Однако главным достижением завода тех лет стал экскаватор СЭ-3 — скальный электрический, с объемом ковша три кубометра. Таких машин требовалось очень много, а после войны в стране насчитывалось лишь несколько десятков старых, преимущественно зарубежных экскаваторов. Уже к празднику 1 мая 1947 года опытный образец успешно прошел заводские испытания. Было сразу открыто массовое производство новой машины.
Скальный экскаватор ни в чем не уступал лучшим зарубежным образцам машин этого класса, а по ряду важных технических показателей опережал их. В частности, СЭ-3 был легче, состоял из таких узлов и деталей, которые позволяли вести сборку на месте, то есть изделие весом 165 тонн становилось гораздо проще в транспортировке. Упрощался и процесс производства экскаватора, схема его питания становилась более удобной и надежной. Гусеницы получили свой собственный двигатель. Это было рациональное решение. СЭ-3 показал более высокую производительность по сравнению с импортными аналогами, машина работала надежнее и дольше обходилась без ремонта.
Англичанин Артур Стоун, один из посетителей промышленной выставки 1948 года в Москве, где была представлена и продукция Уралмашзавода, записал в книге отзывов: «Три года тому назад, впервые увидев бойцов Красной Армии, я подумал: теперь понятно, почему русские победили. Сегодня, ознакомившись с достижениями советской индустрии, я мысленно повторил эту фразу».
В 1948 году Уралмаш выпустил 122 экскаватора СЭ-3 — вдвое больше, чем знаменитая американская фирма «Бюсайрус», которая специализировалась только на этих машинах. Группа конструкторов, разработавших экскаватор СЭ-3 под руководством Б. И. Сатовского, в том же году была удостоена Сталинской премии. Такую же награду получили и разработчики буровых установок — завод изготовлял триста этих сложных агрегатов в год. А создатели нового рельсобалочного стана стали лауреатами самой высокой премии страны чуть позже, в 1950 году.
Борис Глебович Музруков узнавал о радостных событиях на Уралмаше уже заочно — из газет или по радио. В 1947 году, поздней осенью, его работа на заводе, ставшем для него родным и близким, была прервана. Внезапно и навсегда…
Успешное завершение 1947 года не вызывало сомнений. Задания на следующий год становились более сложными, объем работ возрастал. Для коллектива Уралмаша, для его директора такая постановка дел была в порядке вещей. Но за пределами завода лежала огромная страна, и перед ней вставали новые, неожиданные и очень тяжелые задачи.
Из воспоминаний С. И. Самойлова: «Настали последние дни ноября 1947 года, месяца, как известно, нелегкого в деятельности промышленных предприятий.
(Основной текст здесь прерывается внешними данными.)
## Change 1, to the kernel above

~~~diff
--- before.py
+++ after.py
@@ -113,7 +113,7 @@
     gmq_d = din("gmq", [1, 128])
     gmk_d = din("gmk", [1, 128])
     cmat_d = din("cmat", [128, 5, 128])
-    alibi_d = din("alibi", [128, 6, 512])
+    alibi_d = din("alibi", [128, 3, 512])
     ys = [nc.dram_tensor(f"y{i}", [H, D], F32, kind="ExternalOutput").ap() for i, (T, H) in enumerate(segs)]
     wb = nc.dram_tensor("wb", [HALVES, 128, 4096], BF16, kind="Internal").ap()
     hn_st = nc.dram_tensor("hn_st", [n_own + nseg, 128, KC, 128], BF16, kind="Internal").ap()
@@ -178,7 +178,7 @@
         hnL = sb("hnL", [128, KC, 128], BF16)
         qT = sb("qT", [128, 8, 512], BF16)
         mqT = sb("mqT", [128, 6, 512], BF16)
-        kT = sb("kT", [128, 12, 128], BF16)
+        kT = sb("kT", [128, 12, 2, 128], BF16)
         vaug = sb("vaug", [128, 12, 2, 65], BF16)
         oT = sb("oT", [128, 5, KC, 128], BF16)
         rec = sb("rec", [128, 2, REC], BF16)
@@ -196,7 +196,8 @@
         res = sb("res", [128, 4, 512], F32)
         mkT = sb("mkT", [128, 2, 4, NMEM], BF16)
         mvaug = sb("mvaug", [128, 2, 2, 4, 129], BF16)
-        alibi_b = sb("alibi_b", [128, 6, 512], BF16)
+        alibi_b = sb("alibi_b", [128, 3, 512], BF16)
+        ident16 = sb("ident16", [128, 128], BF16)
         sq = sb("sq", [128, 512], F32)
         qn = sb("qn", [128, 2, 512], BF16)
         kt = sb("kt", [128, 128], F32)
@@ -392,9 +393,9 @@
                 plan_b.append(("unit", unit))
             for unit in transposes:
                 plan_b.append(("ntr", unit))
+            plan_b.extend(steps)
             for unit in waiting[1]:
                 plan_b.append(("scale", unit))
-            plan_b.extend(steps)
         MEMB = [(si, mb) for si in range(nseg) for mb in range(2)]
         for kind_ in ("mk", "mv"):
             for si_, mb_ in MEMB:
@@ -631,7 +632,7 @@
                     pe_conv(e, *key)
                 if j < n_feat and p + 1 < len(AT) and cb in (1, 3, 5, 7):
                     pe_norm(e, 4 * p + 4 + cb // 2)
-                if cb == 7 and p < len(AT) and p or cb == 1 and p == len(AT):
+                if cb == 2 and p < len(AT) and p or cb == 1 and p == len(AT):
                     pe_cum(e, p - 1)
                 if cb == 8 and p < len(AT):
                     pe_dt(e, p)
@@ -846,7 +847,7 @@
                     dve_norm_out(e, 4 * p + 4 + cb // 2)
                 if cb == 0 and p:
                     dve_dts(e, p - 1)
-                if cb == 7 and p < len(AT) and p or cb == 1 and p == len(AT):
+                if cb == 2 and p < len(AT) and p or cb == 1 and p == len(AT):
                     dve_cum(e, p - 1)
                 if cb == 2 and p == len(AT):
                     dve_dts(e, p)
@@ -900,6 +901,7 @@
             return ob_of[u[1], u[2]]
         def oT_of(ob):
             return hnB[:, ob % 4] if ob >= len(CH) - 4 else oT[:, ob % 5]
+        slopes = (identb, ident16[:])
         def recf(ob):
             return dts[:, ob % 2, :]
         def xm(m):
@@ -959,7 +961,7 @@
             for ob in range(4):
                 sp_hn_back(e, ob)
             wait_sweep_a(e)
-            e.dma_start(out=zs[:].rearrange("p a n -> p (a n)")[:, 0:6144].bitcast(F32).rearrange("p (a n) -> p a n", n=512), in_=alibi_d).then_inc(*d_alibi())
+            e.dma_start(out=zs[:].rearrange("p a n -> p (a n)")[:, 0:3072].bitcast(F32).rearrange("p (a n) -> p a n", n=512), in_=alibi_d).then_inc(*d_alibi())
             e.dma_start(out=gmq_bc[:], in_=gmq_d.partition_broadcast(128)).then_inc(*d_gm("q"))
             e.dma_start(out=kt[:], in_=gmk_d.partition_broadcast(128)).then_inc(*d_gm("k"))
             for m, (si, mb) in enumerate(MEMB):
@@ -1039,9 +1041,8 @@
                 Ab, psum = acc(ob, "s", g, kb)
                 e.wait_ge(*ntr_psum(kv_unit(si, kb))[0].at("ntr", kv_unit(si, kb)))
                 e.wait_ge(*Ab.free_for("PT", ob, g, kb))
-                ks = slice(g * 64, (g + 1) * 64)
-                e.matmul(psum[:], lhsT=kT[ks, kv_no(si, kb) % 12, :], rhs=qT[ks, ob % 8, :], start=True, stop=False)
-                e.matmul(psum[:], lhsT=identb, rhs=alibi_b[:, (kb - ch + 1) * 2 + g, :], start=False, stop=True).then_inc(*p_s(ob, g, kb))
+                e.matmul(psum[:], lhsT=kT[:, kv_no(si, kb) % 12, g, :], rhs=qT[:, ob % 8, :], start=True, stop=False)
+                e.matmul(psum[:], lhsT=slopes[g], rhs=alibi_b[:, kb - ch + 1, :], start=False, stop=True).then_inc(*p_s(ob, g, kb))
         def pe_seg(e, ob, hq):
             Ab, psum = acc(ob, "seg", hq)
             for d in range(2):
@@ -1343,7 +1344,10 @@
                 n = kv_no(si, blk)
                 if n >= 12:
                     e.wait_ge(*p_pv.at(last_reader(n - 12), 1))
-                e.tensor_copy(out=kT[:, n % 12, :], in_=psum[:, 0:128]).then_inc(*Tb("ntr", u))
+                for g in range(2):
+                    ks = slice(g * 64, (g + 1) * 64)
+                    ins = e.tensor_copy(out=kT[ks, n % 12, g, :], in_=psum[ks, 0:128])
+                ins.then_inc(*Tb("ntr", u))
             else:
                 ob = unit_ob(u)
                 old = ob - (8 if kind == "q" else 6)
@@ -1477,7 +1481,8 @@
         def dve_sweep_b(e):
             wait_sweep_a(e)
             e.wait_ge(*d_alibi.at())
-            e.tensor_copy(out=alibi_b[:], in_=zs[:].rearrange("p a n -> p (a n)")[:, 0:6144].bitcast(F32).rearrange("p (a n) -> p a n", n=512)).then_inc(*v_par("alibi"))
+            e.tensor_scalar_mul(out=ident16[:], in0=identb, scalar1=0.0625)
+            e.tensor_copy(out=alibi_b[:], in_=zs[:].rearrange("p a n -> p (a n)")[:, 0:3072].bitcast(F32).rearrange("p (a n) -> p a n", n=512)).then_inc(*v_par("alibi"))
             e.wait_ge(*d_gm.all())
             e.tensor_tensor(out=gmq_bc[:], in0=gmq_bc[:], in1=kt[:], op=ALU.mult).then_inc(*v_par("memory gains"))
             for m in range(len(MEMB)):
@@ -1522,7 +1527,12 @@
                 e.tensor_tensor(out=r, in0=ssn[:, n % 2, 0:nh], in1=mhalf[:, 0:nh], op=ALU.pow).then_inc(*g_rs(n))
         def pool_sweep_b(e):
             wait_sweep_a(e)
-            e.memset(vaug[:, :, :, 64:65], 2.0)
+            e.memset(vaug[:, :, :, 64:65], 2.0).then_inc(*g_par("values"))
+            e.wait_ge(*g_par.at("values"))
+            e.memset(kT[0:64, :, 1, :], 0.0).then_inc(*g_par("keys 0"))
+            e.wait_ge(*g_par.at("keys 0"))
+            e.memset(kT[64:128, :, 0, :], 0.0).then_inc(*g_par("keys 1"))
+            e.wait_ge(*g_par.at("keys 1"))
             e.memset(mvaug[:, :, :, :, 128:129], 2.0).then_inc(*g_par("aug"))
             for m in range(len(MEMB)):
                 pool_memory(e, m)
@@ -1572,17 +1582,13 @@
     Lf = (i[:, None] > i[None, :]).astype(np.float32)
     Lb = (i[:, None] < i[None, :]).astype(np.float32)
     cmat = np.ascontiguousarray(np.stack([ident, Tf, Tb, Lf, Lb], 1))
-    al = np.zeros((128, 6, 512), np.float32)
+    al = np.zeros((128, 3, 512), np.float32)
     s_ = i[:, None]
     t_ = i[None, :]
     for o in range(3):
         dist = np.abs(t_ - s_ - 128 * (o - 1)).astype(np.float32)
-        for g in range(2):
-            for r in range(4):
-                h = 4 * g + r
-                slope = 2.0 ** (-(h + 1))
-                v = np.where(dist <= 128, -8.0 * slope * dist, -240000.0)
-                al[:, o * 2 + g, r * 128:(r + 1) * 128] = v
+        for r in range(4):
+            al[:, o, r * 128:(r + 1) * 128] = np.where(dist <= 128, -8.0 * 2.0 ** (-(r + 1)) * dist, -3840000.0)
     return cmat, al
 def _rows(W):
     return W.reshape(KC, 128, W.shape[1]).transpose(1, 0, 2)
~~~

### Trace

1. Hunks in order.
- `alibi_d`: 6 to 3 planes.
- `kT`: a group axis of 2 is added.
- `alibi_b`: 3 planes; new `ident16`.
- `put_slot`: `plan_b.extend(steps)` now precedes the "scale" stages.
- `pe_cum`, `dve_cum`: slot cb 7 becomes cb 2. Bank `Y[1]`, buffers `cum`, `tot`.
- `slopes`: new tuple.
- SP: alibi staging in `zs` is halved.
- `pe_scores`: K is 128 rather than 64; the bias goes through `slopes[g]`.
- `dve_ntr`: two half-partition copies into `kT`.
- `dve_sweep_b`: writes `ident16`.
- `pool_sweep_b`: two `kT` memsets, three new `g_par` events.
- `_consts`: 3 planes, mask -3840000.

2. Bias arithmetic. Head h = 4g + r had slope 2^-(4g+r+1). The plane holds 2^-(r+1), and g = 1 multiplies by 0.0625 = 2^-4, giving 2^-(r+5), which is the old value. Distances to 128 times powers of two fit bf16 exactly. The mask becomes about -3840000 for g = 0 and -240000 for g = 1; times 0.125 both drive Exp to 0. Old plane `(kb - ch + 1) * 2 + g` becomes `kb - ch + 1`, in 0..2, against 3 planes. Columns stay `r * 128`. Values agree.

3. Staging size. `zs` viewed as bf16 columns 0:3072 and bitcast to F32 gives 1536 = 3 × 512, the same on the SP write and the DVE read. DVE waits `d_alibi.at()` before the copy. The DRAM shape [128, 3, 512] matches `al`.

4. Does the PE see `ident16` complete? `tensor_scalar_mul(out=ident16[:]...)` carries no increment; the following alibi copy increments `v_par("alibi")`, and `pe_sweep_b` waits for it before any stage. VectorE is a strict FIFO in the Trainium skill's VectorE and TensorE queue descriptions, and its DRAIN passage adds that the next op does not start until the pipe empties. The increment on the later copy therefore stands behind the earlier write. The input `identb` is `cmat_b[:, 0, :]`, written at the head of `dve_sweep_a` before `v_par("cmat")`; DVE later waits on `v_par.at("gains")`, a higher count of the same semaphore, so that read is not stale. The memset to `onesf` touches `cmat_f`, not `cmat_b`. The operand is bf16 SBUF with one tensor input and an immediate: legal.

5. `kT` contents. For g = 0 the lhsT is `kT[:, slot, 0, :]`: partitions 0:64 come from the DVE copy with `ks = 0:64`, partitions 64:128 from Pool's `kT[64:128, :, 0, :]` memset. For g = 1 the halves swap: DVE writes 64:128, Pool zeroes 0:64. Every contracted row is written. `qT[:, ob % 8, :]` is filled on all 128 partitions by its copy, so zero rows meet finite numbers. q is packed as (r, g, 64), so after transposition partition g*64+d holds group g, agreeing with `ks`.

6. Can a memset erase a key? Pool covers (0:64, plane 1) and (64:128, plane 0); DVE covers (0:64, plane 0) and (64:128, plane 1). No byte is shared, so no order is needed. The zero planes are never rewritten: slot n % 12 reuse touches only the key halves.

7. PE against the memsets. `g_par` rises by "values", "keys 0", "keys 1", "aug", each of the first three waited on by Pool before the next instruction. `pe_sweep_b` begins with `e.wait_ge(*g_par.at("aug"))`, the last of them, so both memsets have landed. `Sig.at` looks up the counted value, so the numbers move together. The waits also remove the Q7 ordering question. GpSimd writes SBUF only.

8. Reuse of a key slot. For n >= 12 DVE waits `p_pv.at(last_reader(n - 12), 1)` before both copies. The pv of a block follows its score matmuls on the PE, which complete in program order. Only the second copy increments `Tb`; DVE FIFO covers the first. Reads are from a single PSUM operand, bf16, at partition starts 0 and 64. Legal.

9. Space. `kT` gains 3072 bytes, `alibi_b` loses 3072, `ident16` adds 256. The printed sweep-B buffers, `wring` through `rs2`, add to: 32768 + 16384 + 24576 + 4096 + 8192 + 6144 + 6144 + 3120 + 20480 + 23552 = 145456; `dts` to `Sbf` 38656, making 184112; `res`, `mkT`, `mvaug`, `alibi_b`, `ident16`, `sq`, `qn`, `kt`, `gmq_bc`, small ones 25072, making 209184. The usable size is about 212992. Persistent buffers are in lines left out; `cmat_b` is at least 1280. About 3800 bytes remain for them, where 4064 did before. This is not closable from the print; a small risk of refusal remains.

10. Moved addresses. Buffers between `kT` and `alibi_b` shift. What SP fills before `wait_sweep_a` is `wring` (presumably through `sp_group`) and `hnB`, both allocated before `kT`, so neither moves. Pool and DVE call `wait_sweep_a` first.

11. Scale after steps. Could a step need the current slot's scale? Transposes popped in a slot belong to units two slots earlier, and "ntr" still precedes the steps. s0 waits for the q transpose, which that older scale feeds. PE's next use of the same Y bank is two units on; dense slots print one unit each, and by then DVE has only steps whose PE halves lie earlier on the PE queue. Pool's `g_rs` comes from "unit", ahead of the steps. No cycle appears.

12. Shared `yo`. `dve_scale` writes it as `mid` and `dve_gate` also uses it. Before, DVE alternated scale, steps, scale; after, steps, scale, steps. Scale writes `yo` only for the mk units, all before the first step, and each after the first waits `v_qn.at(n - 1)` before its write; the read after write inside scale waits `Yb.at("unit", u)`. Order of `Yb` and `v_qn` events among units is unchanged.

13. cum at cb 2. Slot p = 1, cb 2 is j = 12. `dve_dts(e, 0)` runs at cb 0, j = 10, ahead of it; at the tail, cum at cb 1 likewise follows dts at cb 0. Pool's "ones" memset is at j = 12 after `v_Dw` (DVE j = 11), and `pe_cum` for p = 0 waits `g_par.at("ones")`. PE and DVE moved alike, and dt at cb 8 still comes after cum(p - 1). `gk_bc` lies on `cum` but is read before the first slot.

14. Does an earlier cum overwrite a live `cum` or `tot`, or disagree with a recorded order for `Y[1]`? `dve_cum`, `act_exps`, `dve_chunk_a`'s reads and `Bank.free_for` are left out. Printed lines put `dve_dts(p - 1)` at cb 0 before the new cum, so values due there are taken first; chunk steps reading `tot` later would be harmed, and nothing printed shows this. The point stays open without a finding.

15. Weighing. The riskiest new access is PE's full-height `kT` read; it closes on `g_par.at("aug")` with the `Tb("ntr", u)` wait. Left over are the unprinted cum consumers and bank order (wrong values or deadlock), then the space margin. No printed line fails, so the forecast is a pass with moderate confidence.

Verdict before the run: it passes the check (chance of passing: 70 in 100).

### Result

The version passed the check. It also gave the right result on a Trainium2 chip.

Это и начало зимы с ее дополнительными заботами, это и праздничные дни, которые нас всех, конечно, радуют, но уменьшают количество рабочего времени. Это, наконец, пора напряженной подготовки к началу будущего года.
В тот день во второй его половине у Бориса Глебовича было совещание, на котором обсуждалась готовность Уралмаша к выполнению задач 1948 года. Рассмотрение перспектив закончили около четырех часов дня. Часов в пять, было еще не темно, на моем пульте вспыхнула лампочка вызова по телефону директора. Борис Глебович спросил, чем я занят, и затем сказал: “Зайди ко мне”. Я вошел в кабинет, он прохаживался возле своего письменного стола — обычная его манера, когда он о чем-либо сосредоточенно думал.
Увидев меня, он остановился, посмотрел внимательно и, как бы раздумывая, медленно сказал:
— Только что звонили из ЦК партии и предложили завтра быть в Москве, в ЦК.
Нам — директору и главному инженеру — конечно, приходилось бывать в аппарате ЦК, но вызов туда обычно передавали через наше министерство. Насколько я помнил, прямого вызова в ЦК до этого не было.
На мой вопрос о цели вызова Музруков, пожав плечами, ответил, что ему об этом ничего не сообщили, однако он думает, что, по-видимому, дело в каком-то новом особо важном задании. Поговорив немного на эту тему, мы перешли к заводским проблемам и вопросам, которые следовало бы выяснить или решить в Москве, после окончания дел в ЦК. Затем Борис Глебович вызвал дежурную секретаршу и продиктовал ей приказ о своем выезде в командировку. Ни он, ни я в то время не могли предположить, что это — последний приказ, подписанный на Уралмашзаводе директором Музруковым. На следующий день рано утром Борис Глебович улетел в Москву».